President Barack Obama will make a statement at 12:45 p.m. ET on Wednesday, the White House said, in the aftermath of the beheading of an American journalist by the extremist group the Islamic State of Iraq and Syria (ISIS or ISIL).

The White House's National Security Council said Wednesday that the video released by the group, which has since been removed from YouTube, is authentic. The video showed a member of the group executing American journalist James Foley, who was kidnapped in Syria in 2012.

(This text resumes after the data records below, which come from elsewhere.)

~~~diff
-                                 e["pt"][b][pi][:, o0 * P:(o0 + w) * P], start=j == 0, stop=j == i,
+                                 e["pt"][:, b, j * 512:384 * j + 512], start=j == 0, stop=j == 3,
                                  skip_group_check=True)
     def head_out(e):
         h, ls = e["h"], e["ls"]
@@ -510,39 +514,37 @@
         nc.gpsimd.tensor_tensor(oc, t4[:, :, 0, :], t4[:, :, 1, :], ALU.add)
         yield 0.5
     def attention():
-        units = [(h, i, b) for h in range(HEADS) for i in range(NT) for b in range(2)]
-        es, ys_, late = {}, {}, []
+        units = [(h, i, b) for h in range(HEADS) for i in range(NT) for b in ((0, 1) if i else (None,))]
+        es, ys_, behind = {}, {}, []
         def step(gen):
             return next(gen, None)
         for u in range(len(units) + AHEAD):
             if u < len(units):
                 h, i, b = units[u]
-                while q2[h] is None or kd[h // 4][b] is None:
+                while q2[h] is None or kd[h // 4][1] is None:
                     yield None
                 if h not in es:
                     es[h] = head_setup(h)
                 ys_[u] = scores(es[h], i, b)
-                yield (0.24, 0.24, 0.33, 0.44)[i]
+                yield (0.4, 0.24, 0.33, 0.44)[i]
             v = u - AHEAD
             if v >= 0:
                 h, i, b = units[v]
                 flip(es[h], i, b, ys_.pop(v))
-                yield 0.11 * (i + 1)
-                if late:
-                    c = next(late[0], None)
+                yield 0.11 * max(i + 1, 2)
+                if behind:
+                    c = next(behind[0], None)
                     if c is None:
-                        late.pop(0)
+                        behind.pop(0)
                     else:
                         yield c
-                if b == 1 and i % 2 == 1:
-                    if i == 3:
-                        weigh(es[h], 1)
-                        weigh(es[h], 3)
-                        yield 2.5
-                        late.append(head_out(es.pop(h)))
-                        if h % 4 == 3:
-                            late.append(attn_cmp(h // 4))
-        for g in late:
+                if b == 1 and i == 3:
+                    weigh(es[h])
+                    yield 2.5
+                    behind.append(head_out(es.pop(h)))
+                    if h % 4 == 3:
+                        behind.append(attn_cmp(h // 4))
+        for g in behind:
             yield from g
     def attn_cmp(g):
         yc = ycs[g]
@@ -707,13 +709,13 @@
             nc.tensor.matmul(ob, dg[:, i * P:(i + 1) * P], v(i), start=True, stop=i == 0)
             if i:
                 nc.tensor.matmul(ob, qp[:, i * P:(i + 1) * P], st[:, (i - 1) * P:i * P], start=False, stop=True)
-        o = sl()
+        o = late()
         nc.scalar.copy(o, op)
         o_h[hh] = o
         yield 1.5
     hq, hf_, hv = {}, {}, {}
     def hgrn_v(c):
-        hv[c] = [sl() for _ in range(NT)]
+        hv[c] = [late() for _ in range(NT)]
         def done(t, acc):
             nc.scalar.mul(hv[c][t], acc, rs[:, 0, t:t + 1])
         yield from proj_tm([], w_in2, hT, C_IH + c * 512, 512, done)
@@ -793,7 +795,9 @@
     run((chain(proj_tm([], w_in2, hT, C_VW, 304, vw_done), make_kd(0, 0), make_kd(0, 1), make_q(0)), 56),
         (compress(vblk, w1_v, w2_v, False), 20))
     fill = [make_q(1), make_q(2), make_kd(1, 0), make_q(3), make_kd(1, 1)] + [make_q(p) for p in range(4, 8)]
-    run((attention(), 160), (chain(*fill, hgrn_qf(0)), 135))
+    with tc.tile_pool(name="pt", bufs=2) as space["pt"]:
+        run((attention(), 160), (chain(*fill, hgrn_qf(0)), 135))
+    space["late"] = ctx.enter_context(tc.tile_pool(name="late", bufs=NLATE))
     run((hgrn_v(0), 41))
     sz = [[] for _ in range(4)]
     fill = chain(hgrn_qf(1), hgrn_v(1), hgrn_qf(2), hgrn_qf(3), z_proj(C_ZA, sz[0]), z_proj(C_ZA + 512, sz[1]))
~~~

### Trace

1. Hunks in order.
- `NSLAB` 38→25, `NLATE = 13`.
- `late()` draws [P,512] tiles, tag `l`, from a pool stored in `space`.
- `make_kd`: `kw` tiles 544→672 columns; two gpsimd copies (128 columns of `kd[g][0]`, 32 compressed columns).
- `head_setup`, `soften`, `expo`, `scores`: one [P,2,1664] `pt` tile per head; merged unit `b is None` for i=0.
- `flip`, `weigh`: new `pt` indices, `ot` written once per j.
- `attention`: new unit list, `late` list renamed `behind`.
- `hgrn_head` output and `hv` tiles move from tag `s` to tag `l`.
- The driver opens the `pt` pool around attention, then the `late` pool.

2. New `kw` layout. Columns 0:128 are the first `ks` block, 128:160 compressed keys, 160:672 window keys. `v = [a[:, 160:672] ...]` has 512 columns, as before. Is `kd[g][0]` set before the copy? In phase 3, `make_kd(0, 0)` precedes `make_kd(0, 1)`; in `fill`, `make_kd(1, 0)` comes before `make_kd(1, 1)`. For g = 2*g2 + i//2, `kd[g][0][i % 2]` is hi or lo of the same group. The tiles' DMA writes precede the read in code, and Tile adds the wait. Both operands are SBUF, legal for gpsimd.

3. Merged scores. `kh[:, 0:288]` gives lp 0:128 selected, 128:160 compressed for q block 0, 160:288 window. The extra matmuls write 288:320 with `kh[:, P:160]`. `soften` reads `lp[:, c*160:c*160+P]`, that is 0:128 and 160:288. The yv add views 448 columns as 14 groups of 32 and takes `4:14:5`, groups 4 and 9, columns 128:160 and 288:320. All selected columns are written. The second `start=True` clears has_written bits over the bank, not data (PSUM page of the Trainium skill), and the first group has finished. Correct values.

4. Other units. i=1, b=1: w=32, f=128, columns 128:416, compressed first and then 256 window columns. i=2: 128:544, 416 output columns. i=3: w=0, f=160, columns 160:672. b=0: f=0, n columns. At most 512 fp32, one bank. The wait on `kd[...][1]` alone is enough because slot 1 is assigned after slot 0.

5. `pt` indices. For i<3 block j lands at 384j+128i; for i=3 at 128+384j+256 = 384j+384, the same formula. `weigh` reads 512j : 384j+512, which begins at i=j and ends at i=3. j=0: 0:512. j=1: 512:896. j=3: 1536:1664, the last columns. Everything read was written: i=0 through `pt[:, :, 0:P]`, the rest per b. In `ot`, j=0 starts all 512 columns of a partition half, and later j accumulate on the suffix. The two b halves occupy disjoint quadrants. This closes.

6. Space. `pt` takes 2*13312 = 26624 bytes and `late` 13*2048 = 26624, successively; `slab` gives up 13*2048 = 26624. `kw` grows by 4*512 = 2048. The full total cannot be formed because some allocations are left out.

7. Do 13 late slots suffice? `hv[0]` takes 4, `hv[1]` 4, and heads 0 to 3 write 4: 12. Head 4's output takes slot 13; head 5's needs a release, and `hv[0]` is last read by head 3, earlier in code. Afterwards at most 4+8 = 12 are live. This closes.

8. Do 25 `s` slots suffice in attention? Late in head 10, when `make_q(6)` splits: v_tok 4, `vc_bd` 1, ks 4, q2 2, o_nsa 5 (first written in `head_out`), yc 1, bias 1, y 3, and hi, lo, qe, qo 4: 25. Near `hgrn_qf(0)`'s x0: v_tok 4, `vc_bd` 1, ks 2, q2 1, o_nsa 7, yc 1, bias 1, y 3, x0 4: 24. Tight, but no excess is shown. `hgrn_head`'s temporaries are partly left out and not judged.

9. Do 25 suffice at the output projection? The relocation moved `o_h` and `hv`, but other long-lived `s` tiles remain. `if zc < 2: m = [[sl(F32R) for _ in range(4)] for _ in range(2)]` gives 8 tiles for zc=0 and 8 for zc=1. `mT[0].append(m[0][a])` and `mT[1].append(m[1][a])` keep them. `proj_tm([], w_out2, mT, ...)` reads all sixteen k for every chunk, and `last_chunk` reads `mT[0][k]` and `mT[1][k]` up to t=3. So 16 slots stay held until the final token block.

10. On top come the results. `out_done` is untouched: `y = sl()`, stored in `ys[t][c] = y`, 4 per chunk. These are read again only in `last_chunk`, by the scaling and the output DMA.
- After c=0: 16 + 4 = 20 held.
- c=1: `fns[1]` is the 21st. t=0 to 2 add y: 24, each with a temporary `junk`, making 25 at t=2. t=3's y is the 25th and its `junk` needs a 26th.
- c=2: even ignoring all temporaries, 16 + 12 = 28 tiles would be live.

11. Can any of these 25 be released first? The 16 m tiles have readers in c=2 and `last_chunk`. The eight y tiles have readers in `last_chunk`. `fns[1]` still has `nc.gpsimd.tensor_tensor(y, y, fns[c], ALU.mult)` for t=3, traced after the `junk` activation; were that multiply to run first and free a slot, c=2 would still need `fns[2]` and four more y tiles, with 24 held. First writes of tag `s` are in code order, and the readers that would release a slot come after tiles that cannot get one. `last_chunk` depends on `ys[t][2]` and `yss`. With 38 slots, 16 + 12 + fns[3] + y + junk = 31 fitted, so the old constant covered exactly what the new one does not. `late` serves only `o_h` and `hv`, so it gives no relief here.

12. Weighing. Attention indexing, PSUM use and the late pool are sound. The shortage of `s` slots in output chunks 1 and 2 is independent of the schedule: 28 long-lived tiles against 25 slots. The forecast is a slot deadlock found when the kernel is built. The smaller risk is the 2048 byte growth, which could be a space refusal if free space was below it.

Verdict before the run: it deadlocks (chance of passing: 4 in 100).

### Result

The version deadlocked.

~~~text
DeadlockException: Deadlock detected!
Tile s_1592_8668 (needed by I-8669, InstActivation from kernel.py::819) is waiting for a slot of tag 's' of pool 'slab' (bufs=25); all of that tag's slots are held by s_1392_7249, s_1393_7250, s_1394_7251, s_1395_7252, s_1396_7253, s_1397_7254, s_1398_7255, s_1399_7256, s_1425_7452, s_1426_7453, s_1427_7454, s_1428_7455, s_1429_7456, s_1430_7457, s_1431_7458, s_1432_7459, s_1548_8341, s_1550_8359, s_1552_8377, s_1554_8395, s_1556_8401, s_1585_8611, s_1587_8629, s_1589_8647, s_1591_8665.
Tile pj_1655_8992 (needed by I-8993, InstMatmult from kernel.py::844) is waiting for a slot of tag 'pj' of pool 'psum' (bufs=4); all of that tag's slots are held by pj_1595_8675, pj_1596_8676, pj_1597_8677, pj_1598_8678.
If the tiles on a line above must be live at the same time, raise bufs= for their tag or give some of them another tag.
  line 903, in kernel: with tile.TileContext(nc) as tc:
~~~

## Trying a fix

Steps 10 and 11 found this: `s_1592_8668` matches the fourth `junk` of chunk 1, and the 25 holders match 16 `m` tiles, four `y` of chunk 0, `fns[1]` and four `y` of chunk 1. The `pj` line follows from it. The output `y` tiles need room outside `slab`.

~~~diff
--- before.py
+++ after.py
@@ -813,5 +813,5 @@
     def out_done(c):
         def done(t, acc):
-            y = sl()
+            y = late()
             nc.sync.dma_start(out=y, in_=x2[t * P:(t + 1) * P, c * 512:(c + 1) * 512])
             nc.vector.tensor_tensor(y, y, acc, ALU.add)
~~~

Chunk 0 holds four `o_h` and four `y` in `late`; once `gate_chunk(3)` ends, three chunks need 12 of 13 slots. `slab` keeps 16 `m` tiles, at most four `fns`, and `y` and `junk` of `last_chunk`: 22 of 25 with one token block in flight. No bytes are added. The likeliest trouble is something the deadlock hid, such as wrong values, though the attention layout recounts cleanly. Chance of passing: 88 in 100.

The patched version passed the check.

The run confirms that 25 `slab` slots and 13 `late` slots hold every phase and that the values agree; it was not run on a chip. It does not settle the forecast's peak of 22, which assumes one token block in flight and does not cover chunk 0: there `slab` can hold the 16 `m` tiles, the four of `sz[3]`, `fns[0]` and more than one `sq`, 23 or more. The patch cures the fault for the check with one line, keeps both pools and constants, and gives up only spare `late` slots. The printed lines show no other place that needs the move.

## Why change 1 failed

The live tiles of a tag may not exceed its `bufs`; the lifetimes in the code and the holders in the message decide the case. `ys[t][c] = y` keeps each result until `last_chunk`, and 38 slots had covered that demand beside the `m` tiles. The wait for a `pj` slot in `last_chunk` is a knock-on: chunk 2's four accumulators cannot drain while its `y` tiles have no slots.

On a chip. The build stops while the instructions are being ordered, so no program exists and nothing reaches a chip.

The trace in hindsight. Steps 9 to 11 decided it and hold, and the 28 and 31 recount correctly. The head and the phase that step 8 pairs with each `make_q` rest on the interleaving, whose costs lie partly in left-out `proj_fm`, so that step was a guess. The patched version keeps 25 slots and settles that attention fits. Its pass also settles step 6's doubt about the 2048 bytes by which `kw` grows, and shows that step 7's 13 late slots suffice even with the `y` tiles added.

"We have reached the judgment that this video is authentic. We will continue to provide updates as they are available," NSC spokesperson Caitlin Hayden said in a statement.

In the video, ISIS also threatened to kill another American journalist it said it was holding captive — Steven Sotloff, who was kidnapped near the Syrian-Turkish border in August 2013. He had been freelancing for Time and other publications.

The group said it killed Foley as an act of revenge for U.S. intervention in Iraq. Obama authorized the U.S. military to conduct airstrikes in Iraq nearly two weeks ago, in an attempt to aid Iraqi forces against the extremist militants.

Since then, according to the Pentagon, the U.S. has conducted more than 70 such strikes on targets including security checkpoints, vehicles, and weapons caches. The U.S. has not specified if any militants were killed in the strikes. It has said the vast majority of the strikes have been "successful."

During a press conference from the White House on Monday, Obama hailed the U.S.'s role in helping Iraqi and Kurdish forces retake the key strategic point of the Mosul Dam in northern Iraq. He said retaking the dam, which supplies electricity and water to much of Iraq, represented a "major step forward" in a battle against the militants.

The White House said Tuesday night that Obama had been briefed on the video while traveling on Air Force One. Obama returned to Martha's Vineyard on Tuesday, where he has been vacationing for parts of the last two weeks. He returned to Washington briefly over the weekend for two days of meetings.

This post will be updated when Obama speaks.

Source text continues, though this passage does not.